This is a detailed work placing bluegrass music into a historical, as well as musicological, cultural, and imaginative context. Robert Cantwell has taught at Kenyon College, the University of Iowa, Georgetown University, and the University of North Carolina. "Bluegrass Breakdown" is his first book, and it won the ASCAP-Deems Taylor Award and the Ambassador of Honour Book Award.
An entertaining examination of bluegrass music and culture for the non-scholar. If you are interested in bluegrass music and culture of music making in the Appalachian South, this book is worth picking up.
If you are an academic or scholar in music studies... remember this book is from the perspective of a folklorist, more interested in music as culture than an actual analysis of music.
At any rate, this book is highly entertaining for what it is, and certainly worth looking at.

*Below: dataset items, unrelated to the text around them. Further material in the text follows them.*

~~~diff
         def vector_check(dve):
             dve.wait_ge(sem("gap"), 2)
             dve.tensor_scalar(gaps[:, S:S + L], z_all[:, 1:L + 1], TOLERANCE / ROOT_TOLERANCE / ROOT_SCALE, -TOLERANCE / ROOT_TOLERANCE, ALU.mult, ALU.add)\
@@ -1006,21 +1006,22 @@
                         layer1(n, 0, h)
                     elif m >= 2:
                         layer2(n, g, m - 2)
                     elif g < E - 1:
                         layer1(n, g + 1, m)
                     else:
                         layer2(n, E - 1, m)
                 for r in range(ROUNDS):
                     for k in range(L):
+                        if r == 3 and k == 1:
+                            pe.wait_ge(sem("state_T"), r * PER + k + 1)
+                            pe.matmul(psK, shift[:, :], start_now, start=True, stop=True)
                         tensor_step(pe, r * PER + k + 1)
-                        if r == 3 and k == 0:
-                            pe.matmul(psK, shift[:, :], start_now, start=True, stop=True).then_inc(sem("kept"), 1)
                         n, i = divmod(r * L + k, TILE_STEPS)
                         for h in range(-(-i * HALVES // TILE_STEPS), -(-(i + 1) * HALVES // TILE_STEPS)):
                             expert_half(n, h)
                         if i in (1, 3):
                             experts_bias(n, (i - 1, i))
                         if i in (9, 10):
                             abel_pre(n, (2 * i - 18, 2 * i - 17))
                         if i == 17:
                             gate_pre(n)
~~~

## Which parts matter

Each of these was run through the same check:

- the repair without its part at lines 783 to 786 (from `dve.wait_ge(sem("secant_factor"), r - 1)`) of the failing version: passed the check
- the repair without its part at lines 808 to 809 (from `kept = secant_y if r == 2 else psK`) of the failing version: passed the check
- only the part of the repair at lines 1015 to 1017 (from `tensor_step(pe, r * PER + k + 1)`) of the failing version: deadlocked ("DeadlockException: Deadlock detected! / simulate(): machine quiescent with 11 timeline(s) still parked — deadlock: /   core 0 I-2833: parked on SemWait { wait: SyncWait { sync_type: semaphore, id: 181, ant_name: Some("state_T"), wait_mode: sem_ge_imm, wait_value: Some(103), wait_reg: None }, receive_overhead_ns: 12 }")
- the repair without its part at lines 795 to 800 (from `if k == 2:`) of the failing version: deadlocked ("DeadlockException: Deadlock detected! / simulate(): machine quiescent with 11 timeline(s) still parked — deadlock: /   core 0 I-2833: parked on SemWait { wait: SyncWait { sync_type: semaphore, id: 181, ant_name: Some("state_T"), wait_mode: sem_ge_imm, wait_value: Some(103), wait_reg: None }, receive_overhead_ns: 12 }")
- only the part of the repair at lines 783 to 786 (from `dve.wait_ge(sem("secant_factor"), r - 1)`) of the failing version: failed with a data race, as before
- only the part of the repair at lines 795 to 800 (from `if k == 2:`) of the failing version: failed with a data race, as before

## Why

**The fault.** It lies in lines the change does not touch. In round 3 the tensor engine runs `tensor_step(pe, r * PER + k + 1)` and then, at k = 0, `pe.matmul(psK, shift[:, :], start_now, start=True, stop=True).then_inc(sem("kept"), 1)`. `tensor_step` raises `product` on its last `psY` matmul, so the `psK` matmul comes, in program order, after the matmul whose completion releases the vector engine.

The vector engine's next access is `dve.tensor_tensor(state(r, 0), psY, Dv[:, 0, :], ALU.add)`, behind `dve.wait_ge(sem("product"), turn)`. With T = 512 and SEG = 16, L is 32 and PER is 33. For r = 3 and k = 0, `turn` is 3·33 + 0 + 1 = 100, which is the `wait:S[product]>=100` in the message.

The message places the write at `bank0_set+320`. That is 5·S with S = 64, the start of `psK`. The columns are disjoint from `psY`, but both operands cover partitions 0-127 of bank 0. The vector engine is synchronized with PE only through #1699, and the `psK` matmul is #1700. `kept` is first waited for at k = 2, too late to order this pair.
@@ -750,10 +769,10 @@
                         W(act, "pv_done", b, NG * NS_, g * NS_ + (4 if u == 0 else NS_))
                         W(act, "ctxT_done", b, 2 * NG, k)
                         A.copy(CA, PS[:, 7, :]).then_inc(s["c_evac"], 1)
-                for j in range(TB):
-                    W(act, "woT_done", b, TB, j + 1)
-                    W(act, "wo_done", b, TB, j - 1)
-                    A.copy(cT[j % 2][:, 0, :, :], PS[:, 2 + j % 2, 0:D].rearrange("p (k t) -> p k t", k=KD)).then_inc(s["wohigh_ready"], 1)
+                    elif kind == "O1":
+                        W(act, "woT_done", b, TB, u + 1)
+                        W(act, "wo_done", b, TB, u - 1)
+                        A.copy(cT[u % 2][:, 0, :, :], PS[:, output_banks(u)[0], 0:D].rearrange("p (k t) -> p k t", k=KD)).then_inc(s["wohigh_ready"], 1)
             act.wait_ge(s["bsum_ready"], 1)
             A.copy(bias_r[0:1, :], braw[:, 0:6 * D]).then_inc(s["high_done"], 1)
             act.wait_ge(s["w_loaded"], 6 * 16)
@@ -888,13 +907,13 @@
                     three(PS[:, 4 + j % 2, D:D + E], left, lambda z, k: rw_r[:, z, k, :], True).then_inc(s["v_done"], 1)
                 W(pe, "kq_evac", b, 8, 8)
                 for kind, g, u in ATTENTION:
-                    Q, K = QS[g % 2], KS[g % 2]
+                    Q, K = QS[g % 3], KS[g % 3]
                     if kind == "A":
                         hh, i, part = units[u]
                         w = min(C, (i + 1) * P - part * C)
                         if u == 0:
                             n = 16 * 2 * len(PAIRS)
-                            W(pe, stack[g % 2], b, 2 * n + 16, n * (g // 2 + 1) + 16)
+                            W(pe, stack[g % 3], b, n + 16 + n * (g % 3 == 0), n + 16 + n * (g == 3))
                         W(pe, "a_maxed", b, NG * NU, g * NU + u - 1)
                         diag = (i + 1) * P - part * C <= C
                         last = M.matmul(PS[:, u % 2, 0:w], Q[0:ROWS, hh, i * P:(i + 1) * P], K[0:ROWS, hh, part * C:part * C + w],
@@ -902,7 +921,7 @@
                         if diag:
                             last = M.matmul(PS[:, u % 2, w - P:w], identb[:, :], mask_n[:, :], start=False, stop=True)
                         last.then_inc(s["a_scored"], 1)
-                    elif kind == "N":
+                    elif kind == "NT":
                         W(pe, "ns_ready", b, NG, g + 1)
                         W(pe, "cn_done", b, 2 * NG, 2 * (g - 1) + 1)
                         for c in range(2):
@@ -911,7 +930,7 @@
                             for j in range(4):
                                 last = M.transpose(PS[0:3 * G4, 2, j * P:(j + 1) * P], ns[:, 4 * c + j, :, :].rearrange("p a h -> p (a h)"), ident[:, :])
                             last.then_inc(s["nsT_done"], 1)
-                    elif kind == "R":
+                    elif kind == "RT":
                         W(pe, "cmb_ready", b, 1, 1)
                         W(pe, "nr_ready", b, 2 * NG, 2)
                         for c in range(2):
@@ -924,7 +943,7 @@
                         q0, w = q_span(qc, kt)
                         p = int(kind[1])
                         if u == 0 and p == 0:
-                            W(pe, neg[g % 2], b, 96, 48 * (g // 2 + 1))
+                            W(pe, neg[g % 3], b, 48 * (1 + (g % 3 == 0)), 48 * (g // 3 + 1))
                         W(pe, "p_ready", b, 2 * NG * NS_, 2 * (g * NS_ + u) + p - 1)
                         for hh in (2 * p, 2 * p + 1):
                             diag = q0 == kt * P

I love how a deep, intelligent take on something can shed light in other places. Cantwell's Bluegrass Breakdown is a fascinating look at Bill Monroe and how he created not only "the old Southern sound", a.k.a. bluegrass, but also the very idea of "the old Southern sound." As such it is not only about music, but also about the influence of history and individuals upon the creation of culture, the business of music, and by extension so many other relevant topics including race and class. I would recommend this book to anyone interested in any type of popular music, but it's especially relevant to country music. I first read this book in the 1990s, but when I picked it up recently I was blown away all over again.